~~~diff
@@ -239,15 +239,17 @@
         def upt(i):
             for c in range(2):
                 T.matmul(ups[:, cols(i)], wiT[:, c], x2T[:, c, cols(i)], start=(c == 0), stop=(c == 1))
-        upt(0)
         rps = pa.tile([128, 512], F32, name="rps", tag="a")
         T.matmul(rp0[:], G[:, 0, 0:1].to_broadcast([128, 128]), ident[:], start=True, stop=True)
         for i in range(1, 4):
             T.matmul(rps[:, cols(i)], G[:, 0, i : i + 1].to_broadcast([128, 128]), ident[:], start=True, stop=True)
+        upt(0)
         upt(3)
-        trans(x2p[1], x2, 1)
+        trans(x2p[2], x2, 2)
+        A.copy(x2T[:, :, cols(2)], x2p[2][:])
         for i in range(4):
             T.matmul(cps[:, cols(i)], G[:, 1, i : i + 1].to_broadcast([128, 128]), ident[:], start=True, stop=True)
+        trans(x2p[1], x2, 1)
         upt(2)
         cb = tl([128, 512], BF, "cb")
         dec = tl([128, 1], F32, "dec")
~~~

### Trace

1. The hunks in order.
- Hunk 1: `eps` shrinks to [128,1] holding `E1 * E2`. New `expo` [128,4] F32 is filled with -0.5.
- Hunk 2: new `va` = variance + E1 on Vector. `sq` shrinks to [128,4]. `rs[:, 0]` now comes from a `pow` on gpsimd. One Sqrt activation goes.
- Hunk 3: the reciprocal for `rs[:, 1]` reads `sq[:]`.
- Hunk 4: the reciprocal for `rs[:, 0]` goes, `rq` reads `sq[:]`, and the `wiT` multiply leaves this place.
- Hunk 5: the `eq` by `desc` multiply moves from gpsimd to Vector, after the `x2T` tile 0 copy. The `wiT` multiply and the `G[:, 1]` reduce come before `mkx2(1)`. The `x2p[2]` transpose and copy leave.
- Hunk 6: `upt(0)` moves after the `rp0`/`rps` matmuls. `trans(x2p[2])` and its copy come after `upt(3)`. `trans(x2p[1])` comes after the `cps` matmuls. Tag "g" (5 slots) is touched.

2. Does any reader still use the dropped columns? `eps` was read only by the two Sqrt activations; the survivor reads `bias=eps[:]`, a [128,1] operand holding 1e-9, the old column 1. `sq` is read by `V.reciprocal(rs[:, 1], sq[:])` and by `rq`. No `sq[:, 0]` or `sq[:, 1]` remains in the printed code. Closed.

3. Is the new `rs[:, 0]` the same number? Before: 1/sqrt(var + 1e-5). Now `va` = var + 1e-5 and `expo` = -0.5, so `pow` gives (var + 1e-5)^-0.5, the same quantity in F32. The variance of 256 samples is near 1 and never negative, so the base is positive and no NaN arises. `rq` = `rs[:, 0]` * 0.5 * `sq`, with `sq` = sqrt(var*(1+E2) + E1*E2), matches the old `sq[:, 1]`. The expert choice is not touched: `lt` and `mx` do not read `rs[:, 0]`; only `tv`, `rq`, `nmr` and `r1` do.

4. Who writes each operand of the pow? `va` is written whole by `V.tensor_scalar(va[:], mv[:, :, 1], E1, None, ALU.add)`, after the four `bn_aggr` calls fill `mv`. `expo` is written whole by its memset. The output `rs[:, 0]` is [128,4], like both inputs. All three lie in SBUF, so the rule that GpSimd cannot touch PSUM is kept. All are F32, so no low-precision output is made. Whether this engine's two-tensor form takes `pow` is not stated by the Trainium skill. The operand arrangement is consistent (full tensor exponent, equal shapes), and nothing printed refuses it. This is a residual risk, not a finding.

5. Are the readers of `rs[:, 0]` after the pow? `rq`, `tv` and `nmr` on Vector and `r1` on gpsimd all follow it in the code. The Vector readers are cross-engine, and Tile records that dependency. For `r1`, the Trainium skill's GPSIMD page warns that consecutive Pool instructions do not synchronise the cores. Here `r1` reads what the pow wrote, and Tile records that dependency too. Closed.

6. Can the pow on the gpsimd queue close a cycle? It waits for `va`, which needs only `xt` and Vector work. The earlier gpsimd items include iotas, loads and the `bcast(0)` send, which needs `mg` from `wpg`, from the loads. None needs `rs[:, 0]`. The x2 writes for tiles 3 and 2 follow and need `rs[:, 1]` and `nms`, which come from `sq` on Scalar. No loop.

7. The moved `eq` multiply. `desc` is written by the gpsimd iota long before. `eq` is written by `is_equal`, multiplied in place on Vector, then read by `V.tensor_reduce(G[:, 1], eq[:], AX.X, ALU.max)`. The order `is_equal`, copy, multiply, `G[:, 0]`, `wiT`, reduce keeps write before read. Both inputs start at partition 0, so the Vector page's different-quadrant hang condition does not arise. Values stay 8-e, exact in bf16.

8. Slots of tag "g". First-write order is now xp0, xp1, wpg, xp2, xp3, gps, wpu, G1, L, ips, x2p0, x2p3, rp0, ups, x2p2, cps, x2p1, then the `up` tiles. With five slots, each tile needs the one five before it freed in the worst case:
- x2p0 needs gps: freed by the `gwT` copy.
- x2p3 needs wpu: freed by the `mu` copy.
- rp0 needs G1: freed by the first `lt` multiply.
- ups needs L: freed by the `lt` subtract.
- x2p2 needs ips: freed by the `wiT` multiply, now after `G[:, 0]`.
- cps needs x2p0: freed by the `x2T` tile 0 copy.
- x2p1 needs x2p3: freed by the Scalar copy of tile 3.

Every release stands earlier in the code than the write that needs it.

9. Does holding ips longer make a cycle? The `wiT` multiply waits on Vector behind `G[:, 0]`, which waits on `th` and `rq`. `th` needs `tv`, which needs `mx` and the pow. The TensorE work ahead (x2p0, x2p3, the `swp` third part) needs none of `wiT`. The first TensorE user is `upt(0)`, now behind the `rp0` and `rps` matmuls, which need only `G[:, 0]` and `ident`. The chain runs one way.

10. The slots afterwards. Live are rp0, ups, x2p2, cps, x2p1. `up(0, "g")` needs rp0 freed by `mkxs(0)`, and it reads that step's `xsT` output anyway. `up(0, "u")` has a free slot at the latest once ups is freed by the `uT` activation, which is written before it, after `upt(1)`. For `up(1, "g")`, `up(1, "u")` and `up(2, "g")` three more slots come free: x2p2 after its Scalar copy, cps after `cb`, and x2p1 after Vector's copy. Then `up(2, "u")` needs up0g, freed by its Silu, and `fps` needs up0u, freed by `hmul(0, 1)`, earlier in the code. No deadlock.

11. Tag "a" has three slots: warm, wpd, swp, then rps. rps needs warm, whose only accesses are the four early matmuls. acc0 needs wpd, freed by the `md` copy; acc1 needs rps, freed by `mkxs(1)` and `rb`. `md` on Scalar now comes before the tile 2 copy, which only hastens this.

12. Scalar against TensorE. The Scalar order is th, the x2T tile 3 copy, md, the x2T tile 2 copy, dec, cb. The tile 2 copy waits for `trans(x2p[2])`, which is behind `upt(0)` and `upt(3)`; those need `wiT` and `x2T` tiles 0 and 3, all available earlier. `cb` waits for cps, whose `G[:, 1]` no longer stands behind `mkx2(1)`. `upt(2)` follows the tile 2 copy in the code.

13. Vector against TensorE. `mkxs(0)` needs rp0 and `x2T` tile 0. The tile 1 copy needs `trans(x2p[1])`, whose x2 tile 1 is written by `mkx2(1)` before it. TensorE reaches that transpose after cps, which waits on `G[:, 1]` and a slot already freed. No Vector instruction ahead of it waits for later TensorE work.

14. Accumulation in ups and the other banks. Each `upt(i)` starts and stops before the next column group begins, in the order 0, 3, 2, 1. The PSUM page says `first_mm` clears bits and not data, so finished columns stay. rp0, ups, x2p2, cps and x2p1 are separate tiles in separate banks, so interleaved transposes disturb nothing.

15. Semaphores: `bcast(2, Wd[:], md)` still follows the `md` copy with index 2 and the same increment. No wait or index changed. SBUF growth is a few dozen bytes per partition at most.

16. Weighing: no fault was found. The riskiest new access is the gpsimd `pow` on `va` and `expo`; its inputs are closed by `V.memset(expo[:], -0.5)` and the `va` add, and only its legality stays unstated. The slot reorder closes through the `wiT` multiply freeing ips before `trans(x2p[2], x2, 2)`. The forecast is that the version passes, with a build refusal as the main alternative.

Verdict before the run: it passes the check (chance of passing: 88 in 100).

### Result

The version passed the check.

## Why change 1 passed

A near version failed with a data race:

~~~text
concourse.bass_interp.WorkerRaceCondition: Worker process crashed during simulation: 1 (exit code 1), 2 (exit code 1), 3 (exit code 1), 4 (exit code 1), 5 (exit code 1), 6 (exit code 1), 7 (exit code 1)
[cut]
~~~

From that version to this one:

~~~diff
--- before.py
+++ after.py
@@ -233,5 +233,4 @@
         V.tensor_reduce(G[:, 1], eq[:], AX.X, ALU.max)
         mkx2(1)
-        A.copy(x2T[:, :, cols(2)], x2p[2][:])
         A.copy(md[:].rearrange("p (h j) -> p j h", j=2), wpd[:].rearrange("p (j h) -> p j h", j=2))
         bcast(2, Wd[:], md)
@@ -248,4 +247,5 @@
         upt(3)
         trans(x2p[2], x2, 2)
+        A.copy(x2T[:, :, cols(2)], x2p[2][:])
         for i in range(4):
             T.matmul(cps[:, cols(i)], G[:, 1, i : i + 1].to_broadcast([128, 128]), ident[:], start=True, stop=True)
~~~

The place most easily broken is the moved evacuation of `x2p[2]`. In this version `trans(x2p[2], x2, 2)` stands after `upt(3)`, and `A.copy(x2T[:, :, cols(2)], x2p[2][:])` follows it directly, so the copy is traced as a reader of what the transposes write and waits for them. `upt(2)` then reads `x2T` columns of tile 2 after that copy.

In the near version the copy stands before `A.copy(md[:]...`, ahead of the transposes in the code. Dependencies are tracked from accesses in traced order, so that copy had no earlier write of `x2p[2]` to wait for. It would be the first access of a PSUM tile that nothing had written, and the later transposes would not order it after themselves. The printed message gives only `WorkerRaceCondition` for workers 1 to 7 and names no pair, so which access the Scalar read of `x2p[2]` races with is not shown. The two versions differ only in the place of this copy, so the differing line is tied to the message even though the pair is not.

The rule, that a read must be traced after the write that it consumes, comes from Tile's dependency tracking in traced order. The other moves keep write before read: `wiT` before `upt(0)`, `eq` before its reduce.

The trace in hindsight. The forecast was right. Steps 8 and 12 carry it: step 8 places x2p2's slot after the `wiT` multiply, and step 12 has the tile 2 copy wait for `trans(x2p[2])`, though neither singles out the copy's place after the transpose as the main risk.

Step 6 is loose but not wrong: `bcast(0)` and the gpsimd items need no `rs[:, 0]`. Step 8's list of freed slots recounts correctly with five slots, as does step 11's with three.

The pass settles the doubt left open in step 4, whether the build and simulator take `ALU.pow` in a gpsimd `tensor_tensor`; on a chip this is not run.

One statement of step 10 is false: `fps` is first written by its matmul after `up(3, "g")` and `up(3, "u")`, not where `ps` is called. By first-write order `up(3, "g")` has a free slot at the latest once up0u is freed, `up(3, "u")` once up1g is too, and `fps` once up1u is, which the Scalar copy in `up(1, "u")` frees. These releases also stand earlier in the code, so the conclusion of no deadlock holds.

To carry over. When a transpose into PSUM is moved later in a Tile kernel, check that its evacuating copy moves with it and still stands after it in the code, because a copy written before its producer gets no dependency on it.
☆ ☆ ☆ ☆ ☆
» WHAT THE TASK ASKS:
All that should be written out is the stretch of lines above between the one holding "4. Who writes" and the one holding "- x2p2 needs", inclusive, exactly as given.

» TASK OUTPUT:
4. Who writes each operand of the pow? `va` is written whole by `V.tensor_scalar(va[:], mv[:, :, 1], E1, None, ALU.add)`, after the four `bn_aggr` calls fill `mv`. `expo` is written whole by its memset. The output `rs[:, 0]` is [128,4], like both inputs. All three lie in SBUF, so the rule that GpSimd cannot touch PSUM is kept. All are F32, so no low-precision output is made. Whether this engine's two-tensor form takes `pow` is not stated by the Trainium skill. The operand arrangement is consistent (full tensor exponent, equal shapes), and nothing printed refuses it. This is a residual risk, not a finding.

5. Are the readers of `rs[:, 0]` after the pow? `rq`, `tv` and `nmr` on Vector and `r1` on gpsimd all follow it in the code. The Vector readers are cross-engine, and Tile records that dependency. For `r1`, the Trainium skill's GPSIMD page warns that consecutive Pool instructions do not synchronise the cores. Here `r1` reads what the pow wrote, and Tile records that dependency too. Closed.

6. Can the pow on the gpsimd queue close a cycle? It waits for `va`, which needs only `xt` and Vector work. The earlier gpsimd items include iotas, loads and the `bcast(0)` send, which needs `mg` from `wpg`, from the loads. None needs `rs[:, 0]`. The x2 writes for tiles 3 and 2 follow and need `rs[:, 1]` and `nms`, which come from `sq` on Scalar. No loop.

7. The moved `eq` multiply. `desc` is written by the gpsimd iota long before. `eq` is written by `is_equal`, multiplied in place on Vector, then read by `V.tensor_reduce(G[:, 1], eq[:], AX.X, ALU.max)`. The order `is_equal`, copy, multiply, `G[:, 0]`, `wiT`, reduce keeps write before read. Both inputs start at partition 0, so the Vector page's different-quadrant hang condition does not arise. Values stay 8-e, exact in bf16.

8. Slots of tag "g". First-write order is now xp0, xp1, wpg, xp2, xp3, gps, wpu, G1, L, ips, x2p0, x2p3, rp0, ups, x2p2, cps, x2p1, then the `up` tiles. With five slots, each tile needs the one five before it freed in the worst case:
- x2p0 needs gps: freed by the `gwT` copy.
- x2p3 needs wpu: freed by the `mu` copy.
- rp0 needs G1: freed by the first `lt` multiply.
- ups needs L: freed by the `lt` subtract.
- x2p2 needs ips: freed by the `wiT` multiply, now after `G[:, 0]`.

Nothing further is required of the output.